3.ウィル・シードと「東北プロボノプロジェクト2020」
ウィル・シードは東北で復興支援に取り組むIMPACT Foundation Japanと提携しています。過去5年ほど、企業向けに東北の社会起業家と伴走する、リーダー研修を実施してきました。社会課題の最前線で活動する東北の社会起業家(※)と触れ合うことは、企業のビジネスパーソンにとっても非常に多くの学びと気づきが得られます。新型コロナウイルスの世界的流行に代表されるように、先が読めない変化の激しい時代に突入しました。前例のない課題が多い今の時代には、官民学など幅広い関係者を巻き込んで課題解決やイノベーション創出を行える人材が必要とされます。そのような人材を輩出するために、「東北」という地域と関わることの意味は非常に大きいと考えます。
(※) 社会起業家:社会や地域の課題解決を目的に起業し、ビジネス的手法でアプローチする人たち
ウィル・シードとしても、能力のあるビジネスパーソンの力を社会に還元し、かつビジネスパーソンたちのキャリアをさらに輝かせるお手伝いをしたいという想いから、個人も広く参加できる「東北プロボノプロジェクト2020」に参画することとなりました。
↓↓オンラインで登壇中するウィル・シード講師↓↓
4.「東北プロボノプロジェクト2020」スタート
本年は初のフルオンラインでの企画・開催となりましたが、問題意識の高い方々から想定を超えるお申し込みをいただき、申込者多数で9月から「東北プロボノプロジェクト2020」はスタートしました。参加者は5名の事業者のプレゼンを聞いて、希望するプロジェクトに参画します。年齢、職種、業種などバックグラウンドの異なる多様な人材が各プロジェクトでチームを組んで活動を開始しています。

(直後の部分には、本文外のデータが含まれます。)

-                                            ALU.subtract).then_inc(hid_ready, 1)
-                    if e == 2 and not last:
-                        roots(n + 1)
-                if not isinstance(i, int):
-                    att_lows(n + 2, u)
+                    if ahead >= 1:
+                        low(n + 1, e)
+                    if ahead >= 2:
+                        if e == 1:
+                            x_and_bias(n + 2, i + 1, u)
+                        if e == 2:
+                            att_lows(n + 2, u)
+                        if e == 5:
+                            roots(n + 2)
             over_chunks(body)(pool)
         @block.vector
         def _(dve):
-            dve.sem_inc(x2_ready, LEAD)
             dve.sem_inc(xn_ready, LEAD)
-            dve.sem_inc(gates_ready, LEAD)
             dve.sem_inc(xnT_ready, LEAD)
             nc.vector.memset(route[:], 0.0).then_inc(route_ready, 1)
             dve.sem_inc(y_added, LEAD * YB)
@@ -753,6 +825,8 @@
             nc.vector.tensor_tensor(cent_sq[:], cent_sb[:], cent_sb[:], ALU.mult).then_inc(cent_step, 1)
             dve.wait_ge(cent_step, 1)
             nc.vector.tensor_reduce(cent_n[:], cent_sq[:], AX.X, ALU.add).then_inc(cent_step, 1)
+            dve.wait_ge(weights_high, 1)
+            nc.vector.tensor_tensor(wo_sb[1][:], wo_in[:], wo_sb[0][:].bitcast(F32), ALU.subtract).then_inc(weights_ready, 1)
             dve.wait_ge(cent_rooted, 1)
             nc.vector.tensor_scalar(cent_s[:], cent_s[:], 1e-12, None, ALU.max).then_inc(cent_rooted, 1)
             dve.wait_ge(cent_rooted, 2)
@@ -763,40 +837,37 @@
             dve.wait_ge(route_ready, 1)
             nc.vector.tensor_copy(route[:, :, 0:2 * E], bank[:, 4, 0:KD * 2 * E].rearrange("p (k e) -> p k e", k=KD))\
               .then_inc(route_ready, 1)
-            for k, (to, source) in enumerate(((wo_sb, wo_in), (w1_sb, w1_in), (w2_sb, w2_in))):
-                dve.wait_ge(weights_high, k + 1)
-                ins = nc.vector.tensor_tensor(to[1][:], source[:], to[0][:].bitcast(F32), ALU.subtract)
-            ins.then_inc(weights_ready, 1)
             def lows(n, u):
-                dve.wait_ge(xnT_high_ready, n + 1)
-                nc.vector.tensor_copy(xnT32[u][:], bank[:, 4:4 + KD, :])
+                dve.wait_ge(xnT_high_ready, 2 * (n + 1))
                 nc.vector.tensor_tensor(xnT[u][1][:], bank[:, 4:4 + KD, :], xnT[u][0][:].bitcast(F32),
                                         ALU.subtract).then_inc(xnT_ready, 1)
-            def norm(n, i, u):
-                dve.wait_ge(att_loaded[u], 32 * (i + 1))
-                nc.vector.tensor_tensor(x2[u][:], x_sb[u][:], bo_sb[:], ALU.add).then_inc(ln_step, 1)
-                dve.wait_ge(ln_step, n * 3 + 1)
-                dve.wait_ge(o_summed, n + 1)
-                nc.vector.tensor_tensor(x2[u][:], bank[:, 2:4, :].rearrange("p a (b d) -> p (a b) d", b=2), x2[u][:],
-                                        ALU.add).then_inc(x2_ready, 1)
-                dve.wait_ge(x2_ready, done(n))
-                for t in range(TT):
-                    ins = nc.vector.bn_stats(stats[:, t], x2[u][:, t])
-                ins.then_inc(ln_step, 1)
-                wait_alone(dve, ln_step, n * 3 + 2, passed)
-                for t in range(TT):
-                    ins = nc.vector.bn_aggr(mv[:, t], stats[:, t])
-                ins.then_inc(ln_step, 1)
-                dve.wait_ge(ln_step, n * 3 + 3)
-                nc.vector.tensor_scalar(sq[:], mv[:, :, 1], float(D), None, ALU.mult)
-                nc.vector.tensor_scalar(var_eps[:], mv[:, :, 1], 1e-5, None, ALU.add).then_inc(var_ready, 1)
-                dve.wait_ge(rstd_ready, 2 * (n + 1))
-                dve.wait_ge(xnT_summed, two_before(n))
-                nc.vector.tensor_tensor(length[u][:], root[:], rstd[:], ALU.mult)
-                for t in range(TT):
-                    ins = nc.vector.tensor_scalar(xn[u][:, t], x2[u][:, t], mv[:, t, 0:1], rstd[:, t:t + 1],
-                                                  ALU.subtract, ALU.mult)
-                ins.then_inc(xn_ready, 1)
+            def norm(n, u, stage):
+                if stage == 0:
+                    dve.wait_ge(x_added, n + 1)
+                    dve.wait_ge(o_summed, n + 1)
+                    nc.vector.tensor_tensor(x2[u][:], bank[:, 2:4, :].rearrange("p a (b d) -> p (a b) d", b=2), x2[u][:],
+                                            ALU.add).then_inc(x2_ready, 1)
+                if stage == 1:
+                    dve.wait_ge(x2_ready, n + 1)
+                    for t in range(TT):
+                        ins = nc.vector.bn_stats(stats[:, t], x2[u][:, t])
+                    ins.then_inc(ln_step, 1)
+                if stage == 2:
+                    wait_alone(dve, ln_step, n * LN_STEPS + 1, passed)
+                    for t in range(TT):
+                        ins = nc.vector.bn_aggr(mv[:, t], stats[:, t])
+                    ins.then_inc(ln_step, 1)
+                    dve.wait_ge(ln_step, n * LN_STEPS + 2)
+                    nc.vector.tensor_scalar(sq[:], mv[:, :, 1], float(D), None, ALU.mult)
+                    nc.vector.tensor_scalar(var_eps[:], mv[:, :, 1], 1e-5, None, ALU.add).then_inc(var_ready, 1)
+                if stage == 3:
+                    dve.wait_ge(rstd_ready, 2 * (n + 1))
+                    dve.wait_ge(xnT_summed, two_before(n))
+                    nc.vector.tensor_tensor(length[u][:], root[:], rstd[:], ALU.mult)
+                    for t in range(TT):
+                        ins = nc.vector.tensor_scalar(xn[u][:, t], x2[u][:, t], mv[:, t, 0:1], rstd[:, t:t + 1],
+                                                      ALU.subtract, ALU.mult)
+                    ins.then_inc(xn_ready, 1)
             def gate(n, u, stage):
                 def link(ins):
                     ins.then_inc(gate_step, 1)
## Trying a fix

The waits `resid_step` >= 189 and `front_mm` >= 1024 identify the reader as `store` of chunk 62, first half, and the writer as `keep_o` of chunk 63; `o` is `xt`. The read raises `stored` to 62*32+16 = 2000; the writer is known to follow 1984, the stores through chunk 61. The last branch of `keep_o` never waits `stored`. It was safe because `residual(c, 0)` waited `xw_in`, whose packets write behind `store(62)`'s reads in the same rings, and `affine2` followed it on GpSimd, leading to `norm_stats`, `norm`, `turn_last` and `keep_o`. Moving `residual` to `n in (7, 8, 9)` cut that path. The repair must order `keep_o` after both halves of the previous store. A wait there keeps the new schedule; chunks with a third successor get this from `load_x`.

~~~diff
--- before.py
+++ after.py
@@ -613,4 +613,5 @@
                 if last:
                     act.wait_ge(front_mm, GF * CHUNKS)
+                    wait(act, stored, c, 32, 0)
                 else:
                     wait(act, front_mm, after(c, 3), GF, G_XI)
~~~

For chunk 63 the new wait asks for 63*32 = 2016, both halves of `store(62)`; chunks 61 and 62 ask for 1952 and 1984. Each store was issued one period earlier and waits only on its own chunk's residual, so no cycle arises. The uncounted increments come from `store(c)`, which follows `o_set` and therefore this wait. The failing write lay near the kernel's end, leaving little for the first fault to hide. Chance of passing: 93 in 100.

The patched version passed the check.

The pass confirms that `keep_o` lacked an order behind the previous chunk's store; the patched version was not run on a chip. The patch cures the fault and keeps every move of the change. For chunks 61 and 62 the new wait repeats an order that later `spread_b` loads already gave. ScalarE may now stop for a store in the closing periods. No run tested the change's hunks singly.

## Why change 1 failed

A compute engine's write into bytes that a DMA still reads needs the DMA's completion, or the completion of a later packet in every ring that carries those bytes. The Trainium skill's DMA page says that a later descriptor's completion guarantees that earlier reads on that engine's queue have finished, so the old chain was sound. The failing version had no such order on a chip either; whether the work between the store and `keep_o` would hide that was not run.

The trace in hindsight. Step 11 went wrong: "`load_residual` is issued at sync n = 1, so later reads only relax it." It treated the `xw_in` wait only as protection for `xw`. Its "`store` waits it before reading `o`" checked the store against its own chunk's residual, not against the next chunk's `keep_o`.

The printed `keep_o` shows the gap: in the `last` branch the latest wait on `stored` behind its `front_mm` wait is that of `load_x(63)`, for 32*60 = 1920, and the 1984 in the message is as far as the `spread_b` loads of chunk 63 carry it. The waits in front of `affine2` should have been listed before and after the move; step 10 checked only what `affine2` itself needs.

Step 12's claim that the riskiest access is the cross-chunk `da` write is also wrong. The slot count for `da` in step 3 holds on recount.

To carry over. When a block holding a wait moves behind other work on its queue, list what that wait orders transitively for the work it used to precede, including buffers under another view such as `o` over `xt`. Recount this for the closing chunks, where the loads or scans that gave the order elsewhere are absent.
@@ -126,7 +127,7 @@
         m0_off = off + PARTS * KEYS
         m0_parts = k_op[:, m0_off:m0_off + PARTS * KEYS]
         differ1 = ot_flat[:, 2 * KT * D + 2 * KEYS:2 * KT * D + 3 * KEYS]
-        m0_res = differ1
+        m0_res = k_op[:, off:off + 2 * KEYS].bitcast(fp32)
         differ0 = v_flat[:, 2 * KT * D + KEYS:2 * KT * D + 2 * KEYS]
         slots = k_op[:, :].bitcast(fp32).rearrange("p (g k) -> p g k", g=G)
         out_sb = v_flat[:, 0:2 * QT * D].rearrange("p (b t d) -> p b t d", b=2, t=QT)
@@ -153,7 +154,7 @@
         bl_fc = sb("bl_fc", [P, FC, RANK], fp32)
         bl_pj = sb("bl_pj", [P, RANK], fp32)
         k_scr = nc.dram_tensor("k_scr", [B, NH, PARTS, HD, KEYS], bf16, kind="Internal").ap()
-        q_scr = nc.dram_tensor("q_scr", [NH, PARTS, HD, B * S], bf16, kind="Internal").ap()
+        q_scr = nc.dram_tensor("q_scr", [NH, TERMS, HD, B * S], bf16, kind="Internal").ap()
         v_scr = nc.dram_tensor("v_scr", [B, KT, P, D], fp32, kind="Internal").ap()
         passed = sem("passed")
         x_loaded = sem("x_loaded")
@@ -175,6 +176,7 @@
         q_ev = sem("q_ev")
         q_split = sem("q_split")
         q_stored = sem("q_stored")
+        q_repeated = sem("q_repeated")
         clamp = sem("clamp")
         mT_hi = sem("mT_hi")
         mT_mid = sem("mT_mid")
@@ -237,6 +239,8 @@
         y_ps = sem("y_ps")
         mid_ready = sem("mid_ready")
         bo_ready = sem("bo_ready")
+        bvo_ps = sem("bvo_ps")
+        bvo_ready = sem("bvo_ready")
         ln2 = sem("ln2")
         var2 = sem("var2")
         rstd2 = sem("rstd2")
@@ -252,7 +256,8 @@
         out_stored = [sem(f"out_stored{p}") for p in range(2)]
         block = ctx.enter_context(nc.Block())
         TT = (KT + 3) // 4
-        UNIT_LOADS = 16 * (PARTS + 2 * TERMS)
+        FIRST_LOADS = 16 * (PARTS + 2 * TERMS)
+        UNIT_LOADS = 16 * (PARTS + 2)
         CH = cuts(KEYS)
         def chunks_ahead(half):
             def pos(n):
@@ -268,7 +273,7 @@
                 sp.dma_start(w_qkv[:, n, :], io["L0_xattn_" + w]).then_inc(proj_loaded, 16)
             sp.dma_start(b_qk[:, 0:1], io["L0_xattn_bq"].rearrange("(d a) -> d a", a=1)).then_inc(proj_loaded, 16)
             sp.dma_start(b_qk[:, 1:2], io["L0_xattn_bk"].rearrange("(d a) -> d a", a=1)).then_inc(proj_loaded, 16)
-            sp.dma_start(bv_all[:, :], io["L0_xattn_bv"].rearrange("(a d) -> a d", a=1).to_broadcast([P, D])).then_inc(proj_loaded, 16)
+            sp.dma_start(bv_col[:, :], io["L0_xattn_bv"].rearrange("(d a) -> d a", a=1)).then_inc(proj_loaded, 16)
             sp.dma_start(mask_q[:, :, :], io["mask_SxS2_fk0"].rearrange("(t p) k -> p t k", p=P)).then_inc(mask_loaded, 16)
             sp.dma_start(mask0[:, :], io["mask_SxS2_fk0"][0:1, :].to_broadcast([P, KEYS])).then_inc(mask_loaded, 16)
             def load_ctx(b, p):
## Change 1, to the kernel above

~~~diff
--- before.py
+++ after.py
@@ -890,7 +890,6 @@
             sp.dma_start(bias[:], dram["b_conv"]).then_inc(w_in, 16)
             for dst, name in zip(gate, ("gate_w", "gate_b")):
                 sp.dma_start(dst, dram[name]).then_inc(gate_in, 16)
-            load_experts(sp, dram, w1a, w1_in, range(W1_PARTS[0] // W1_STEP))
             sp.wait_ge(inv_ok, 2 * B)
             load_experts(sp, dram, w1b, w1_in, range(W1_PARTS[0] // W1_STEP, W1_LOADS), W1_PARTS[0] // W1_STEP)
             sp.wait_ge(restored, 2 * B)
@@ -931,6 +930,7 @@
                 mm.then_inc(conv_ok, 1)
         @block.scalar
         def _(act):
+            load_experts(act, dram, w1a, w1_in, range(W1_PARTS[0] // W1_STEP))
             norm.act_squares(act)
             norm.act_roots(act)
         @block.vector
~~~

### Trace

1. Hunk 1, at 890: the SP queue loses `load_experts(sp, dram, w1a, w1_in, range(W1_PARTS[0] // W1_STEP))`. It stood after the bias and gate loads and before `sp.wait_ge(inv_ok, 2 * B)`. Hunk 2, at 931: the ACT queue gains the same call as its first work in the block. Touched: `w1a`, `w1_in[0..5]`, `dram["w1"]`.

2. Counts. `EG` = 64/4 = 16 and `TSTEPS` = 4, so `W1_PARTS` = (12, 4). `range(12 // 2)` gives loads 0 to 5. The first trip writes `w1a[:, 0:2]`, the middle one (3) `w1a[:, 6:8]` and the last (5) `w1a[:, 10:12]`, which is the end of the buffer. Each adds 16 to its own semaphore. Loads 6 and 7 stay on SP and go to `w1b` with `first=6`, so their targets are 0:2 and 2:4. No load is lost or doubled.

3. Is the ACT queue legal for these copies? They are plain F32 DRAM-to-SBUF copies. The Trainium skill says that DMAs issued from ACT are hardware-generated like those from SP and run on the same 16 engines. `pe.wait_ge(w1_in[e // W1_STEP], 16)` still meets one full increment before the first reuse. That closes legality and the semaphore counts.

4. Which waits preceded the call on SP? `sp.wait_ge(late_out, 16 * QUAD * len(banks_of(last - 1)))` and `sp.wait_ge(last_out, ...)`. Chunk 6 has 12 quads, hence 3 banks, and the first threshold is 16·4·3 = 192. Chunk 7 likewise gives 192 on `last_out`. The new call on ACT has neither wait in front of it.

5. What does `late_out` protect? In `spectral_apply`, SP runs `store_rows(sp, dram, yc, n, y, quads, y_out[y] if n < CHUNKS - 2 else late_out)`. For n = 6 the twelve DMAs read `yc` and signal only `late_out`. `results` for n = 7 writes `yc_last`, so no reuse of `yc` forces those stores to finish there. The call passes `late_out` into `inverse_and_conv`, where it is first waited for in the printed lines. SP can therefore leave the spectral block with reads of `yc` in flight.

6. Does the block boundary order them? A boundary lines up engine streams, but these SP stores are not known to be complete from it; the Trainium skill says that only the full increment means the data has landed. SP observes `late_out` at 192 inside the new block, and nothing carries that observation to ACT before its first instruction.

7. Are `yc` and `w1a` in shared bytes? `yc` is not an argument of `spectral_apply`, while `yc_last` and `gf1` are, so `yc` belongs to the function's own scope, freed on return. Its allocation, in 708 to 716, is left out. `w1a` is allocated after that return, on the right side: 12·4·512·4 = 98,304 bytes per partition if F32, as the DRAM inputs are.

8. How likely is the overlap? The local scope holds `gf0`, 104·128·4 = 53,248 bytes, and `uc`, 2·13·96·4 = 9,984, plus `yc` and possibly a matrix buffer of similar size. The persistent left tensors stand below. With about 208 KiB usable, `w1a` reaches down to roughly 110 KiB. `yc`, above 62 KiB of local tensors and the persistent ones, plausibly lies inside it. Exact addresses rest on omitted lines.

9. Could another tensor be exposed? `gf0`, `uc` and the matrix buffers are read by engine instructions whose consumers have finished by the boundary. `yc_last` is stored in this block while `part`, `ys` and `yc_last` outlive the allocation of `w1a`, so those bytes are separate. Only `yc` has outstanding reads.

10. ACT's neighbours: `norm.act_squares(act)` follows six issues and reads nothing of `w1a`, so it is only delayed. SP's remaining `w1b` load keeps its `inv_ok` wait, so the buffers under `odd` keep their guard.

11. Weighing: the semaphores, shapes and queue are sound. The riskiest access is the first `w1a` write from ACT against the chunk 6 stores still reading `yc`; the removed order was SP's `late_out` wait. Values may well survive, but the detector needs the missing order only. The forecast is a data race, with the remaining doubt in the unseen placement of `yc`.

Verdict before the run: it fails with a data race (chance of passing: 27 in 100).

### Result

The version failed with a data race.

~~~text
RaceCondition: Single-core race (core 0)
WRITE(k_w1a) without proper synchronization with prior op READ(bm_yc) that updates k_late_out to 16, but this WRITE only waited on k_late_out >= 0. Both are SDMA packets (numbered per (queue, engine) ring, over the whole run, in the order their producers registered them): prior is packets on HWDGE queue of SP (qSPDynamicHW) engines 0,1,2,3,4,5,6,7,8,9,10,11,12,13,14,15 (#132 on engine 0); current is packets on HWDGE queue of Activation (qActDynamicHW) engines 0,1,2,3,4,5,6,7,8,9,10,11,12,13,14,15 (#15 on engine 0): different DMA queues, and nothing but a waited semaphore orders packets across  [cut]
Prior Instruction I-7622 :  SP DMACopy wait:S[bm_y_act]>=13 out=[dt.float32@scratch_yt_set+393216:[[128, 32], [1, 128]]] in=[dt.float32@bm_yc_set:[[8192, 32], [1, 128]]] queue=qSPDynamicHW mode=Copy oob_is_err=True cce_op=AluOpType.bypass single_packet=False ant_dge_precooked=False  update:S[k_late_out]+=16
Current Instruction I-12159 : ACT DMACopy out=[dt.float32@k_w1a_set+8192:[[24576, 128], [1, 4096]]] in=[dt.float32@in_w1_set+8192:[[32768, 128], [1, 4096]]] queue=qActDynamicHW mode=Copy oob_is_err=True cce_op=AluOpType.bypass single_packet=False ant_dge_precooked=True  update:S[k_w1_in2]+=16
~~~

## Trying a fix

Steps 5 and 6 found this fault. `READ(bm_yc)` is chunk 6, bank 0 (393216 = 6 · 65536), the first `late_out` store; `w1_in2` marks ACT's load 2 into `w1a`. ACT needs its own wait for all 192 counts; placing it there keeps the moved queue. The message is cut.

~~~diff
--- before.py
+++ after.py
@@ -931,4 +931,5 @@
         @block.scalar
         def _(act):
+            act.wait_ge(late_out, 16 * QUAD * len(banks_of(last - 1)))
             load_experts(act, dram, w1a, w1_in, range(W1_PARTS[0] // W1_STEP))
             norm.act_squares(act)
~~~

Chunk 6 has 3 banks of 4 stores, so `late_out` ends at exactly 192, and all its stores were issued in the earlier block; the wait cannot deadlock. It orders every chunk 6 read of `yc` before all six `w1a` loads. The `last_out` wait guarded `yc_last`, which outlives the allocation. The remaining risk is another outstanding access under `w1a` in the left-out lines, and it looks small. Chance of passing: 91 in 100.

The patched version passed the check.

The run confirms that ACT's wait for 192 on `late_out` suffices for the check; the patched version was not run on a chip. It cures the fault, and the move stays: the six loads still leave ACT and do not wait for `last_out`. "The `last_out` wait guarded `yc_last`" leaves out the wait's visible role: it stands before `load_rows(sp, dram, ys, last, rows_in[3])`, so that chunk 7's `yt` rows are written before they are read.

各プロジェクトの進行にあわせて、参加者がプロボノ活動自体を立ち止まってふりかえる機会を「振り返り会」として設けており、その企画・進行をウィル・シードが担っています。先日10月に1回目を実施しましたが、プロジェクトを超えた「東北プロボノ2期生」としての一体感や、相互の学び合いも生まれてきています。
3月上旬の最終報告会に向けて、各プロジェクトでは事業者の課題にあわせた活動を行っていきます。多様な参加者がどのようにコラボレーションし、事業者に貢献していくのか。その動向については、引き続きこちらでご紹介していきたいと思います。
■一般社団法人IMPACT Foundation Japan(INTILAQ)について
IMPACT Foundation Japanは、次世代グローバルリーダーの育成を目指し、2010年に設立された法人です。これまでにTEDxTokyoやH-Labのような革新的なプログラムの企画、運営を行ってまいりました。カタールフレンド基金より、起業家支援プロジェクト「INTILAQ(インティラック)」の支援を受け、東北地方の沿岸部にある被災3県(宮城、岩手、福島)にて活動中です。「Catalyze the venture ecosystem」、つまり新しいビジネスやサービスが生まれ育って行くエコシステムを創造することを目標に掲げ、その「場」となる「INTILAQ東北イノベーションセンター」の運営と、「コンテンツ」となる様々なイベント、ワークショップ、メンタリングサービスなどの企画・提供を行なっています。